To replicate my settings in throttlestop you would need to do the following:
Run a quick benchmark with hardware info monitoring the CPU and GPU for an accurate before picture
Download and unzip throttlestop
Launch throttlestop and click the button Turn on at the bottom of the window. That activate throttlestop settings and turns off monitoring mode.
We are going to ignore most of the values as the BIOS does not allow you to modify some of the important values that other guides online tell you to change.
The only values that I changed are in TPL menu.
In the TPL menu the first two items are the long and short power max values. Change the long value from 45 to 35. Change the short value from 125 to 100. I left the turbo time limit alone. The value that is going to make the most difference is the long time value. I enabled clap on both of these settings, from what I have read clap tells the processor to attempt to keep the values below or at the value supplied.
Once the new values are inserted, click okay and with throttlestop turned on, the change is immediate.

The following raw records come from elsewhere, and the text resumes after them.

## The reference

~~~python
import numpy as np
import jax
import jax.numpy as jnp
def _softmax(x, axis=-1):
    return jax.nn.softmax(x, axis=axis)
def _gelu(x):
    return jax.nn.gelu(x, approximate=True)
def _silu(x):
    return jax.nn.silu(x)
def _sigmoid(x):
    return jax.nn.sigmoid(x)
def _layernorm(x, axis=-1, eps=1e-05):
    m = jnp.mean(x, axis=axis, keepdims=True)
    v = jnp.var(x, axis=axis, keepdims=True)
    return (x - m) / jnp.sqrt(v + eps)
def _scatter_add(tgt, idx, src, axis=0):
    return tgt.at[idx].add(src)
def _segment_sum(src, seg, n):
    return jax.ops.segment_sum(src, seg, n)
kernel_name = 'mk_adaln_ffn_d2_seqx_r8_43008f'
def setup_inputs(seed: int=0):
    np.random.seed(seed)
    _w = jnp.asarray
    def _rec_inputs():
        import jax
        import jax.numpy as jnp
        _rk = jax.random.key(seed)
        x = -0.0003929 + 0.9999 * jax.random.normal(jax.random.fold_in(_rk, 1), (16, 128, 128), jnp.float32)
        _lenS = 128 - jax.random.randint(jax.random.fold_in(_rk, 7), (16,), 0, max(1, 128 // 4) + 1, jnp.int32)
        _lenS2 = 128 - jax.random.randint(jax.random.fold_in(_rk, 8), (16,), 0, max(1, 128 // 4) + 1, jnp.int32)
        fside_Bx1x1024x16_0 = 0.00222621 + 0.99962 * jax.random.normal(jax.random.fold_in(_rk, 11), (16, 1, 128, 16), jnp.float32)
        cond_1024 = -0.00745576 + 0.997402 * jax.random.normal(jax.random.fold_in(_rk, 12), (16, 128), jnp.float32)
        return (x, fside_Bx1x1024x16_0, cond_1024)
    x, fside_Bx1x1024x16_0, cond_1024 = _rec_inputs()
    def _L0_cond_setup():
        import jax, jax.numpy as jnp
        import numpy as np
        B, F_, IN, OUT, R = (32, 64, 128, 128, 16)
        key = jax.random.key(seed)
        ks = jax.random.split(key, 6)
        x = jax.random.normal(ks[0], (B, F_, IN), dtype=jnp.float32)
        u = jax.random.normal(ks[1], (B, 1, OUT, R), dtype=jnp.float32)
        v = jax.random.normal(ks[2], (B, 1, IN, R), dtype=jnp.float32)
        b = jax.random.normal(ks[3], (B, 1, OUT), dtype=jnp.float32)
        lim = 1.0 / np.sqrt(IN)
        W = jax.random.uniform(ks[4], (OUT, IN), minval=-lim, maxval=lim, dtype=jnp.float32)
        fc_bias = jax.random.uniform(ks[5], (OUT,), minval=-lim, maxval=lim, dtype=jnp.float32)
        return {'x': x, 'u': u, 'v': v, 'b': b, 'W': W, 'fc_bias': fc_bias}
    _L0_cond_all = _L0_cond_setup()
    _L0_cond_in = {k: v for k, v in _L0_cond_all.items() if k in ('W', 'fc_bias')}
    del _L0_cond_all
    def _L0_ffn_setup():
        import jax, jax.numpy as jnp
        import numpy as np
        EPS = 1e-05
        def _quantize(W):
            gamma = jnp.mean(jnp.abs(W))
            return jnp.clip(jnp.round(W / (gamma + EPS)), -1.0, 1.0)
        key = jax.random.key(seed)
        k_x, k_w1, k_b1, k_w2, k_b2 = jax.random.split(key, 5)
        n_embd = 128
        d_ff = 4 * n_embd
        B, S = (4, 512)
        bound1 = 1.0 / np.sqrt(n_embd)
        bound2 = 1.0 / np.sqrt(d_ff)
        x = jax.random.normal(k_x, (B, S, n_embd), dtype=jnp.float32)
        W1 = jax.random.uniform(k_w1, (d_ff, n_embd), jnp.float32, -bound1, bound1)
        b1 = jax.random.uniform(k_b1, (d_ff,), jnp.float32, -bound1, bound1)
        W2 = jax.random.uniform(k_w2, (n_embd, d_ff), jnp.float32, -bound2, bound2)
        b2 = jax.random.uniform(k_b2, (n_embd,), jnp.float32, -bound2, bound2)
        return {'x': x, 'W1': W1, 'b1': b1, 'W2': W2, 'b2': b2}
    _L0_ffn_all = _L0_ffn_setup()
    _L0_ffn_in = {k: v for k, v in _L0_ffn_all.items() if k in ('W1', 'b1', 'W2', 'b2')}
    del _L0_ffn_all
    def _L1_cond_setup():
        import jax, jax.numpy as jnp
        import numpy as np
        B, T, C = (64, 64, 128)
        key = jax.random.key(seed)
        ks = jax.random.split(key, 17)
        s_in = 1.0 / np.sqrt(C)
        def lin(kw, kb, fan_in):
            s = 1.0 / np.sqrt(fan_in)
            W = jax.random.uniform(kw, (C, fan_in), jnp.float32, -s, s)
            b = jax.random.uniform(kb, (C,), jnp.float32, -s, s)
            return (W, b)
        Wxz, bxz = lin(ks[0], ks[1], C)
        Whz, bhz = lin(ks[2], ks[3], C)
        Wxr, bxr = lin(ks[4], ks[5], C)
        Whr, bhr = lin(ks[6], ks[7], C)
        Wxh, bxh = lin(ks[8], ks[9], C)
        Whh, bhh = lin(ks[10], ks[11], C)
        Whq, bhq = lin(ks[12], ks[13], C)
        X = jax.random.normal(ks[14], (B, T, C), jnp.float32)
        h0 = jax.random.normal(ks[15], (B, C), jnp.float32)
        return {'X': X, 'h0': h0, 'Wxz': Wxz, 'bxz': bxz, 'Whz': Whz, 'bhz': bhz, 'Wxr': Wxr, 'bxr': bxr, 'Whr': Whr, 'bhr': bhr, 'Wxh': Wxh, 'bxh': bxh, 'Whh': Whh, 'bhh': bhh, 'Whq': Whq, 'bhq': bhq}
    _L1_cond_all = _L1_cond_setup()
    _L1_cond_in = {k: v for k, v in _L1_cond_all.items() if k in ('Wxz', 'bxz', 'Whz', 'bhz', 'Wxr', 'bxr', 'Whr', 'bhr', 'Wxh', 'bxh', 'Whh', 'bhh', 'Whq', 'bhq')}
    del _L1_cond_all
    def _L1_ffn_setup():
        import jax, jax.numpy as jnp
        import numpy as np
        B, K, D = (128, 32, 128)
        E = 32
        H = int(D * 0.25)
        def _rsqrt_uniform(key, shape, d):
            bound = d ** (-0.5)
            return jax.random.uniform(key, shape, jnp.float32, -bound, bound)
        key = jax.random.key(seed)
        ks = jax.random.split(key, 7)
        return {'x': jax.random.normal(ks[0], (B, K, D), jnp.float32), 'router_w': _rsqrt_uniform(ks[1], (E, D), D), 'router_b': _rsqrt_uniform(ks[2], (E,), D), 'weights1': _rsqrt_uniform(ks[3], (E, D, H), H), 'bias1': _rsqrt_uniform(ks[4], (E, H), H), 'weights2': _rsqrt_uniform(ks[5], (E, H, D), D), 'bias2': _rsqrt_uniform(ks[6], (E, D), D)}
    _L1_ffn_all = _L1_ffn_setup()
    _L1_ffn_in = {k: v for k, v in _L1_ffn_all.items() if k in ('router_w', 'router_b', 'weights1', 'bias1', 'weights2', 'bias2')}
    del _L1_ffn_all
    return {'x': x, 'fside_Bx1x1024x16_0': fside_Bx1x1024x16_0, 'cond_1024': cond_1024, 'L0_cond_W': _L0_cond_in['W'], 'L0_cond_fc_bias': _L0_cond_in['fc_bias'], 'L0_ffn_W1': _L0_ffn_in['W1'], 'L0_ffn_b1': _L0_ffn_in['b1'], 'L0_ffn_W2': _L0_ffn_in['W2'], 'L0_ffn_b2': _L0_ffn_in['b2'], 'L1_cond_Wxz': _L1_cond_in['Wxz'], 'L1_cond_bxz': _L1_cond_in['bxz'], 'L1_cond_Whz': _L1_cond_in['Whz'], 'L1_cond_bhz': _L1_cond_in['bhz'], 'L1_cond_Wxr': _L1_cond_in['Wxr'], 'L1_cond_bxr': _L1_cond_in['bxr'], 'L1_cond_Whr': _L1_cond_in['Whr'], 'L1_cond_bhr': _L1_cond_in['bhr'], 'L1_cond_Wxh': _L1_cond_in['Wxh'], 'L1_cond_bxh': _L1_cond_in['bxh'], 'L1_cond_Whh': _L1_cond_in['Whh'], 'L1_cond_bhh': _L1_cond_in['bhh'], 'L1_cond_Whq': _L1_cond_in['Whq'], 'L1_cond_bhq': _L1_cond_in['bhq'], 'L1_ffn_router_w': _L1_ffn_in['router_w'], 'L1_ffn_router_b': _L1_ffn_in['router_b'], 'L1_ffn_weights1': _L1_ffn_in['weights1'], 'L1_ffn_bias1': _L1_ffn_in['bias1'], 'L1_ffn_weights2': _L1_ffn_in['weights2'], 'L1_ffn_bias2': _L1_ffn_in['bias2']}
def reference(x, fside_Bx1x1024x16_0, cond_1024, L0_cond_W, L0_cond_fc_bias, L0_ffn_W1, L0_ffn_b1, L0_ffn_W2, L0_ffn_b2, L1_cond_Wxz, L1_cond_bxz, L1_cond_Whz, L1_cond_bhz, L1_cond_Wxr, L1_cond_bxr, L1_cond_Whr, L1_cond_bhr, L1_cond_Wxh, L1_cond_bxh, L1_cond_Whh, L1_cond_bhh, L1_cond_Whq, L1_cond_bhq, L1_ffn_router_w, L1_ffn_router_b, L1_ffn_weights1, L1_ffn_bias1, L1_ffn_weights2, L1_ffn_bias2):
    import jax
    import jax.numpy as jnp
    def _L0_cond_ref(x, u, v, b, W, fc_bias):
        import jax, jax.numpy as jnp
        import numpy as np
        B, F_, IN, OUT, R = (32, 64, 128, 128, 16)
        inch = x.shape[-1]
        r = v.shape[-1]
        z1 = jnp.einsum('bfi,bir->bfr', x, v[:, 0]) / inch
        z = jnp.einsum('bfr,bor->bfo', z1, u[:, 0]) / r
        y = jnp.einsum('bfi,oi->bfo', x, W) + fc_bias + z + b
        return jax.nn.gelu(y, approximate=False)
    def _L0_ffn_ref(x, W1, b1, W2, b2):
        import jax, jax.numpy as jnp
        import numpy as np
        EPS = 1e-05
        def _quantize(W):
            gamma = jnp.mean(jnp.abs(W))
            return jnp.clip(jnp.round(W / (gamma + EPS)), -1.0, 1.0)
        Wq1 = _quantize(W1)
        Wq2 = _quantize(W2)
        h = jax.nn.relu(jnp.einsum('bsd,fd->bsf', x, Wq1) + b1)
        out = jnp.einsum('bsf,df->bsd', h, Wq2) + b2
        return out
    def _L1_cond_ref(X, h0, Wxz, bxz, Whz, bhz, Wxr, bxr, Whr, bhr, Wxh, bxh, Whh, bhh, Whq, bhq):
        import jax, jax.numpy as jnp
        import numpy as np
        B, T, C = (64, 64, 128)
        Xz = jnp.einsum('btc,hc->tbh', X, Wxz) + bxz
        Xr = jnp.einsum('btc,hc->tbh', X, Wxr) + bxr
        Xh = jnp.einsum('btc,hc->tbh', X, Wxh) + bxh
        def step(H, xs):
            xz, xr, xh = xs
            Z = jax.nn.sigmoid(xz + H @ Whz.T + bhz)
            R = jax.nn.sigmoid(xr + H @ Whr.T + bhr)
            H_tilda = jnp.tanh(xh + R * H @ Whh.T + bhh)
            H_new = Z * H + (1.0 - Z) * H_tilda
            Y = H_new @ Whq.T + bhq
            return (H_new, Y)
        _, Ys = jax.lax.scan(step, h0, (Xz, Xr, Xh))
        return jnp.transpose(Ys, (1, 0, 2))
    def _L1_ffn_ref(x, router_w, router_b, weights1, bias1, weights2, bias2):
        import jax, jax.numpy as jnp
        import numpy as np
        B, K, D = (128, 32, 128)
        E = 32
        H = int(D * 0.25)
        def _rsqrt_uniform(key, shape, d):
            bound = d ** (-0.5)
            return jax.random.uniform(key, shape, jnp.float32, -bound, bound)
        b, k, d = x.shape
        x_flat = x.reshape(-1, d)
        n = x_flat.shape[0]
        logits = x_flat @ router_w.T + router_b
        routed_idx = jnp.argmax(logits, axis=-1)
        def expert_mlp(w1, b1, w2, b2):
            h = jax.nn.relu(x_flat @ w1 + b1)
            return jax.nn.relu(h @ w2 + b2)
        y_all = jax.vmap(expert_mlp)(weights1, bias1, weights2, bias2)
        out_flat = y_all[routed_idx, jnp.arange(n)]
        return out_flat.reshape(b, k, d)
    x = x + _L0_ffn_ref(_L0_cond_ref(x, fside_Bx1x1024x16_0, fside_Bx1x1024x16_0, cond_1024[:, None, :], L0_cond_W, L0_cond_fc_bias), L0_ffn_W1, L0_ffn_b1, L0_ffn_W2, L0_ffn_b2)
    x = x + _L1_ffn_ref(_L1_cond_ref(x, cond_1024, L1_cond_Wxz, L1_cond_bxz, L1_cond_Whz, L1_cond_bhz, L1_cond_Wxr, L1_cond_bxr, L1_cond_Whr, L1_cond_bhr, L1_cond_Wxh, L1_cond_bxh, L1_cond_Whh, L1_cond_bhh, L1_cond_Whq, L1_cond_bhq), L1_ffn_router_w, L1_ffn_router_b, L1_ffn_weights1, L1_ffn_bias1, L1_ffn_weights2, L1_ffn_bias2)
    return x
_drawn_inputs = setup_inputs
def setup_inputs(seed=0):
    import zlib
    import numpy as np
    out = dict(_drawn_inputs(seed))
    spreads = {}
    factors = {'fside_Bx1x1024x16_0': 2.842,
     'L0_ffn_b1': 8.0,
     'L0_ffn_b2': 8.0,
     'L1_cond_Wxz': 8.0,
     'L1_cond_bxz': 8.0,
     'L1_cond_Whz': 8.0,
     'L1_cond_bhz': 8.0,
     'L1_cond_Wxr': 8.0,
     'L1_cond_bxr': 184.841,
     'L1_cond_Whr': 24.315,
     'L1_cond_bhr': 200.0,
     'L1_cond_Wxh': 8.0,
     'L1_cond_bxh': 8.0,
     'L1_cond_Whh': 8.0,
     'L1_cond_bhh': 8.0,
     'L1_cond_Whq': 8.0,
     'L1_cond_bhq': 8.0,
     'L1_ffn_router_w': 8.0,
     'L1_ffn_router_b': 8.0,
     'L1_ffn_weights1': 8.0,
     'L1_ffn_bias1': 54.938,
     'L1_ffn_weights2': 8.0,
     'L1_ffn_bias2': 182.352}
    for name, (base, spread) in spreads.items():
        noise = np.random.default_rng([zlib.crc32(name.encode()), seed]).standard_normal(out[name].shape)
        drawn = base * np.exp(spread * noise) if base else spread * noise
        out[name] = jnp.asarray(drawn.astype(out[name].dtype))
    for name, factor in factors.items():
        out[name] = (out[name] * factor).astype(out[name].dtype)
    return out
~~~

Run another benchmark with the new settings and make sure it runs for at least a couple of minutes. You know notice that after the first spike that lasts 56 seconds, the temperature will slowly decrease over time and settle on a value that should be lower than before because of the wattage limit. On my laptop, that took the overall temperature from the high 80's and put it in the high 70's. It might vary from computer to computer so play with the values that keep the temperature to a value you are okay with. Once you are satisfied with the new limit you can google on how to apply the throttlestop setting on each OS startup and then the values will always be applied.

Surprisingly enough, I have heard that the 2060, 2080, 2070 Super Max Q don't have as much of a temperature issue because the of the lower wattage of the 2060 and the 2070 max q card and the better cooling on the 2080. I have no idea if that is actually true though, it just seems that most people facing this issue have a fast Intel cpu and a 2070 super running at 115 watts.

Edit: Pictures!
Example of Throttlestop settings:
86423

Example of thermals over a 10 minute period I did as a quick demo with the new settings. These are lower than what I typically have because of the lower ambient temperature. GPU hovered around 67°C and CPU hovered around 77°C:
86424



So one thing different is my default PP0 Current Limit is set to 200, and yours is 0, do I need to change that or does it not matter you think?

PC Benchmark only lowered my bench from around 7100 to 6900 after playing with these settings. Gonna try it in the real world a few days to see if we notice any difference.

Seems like this will be very helpful. Now ASUS really needs to look into this.

craig_cabbage wrote:
So one thing different is my default PP0 Current Limit is set to 200, and yours is 0, do I need to change that or does it not matter you think?

PC Benchmark only lowered my bench from around 7100 to 6900 after playing with these settings. Gonna try it in the real world a few days to see if we notice any difference.

Seems like this will be very helpful. Now ASUS really needs to look into this.


I looked into the pp0 value and I found this:

PP0 refers to the power limit of the CPU cores, and only the CPU cores. It does not include other things in the CPU such as cache, memory controller, integrated graphics and so on.

The PP0 Current Limit in ThrottleStop is set to 0. This usually means that this setting is not being used. Your CPU will only use as much current as it needs to use so setting this high is not going to hurt anything.


So it looks like on my laptop that setting is not using that setting but also having a setting of 200 might not affect too much as the CPU will only use as much as it needs. This might be a way to accomplish the same end goal of lowering thermals and could be explored further.
Asus G732LWS
Geforce GTX 2070 Super
Intel i7-10875h

Do you know how Armoury Crate and ThrottleStop interact? Should I set Armoury Crate to my desired power mode - silent/performance/turbo, and then turn on ThrottleStop, does it matter? Any insight?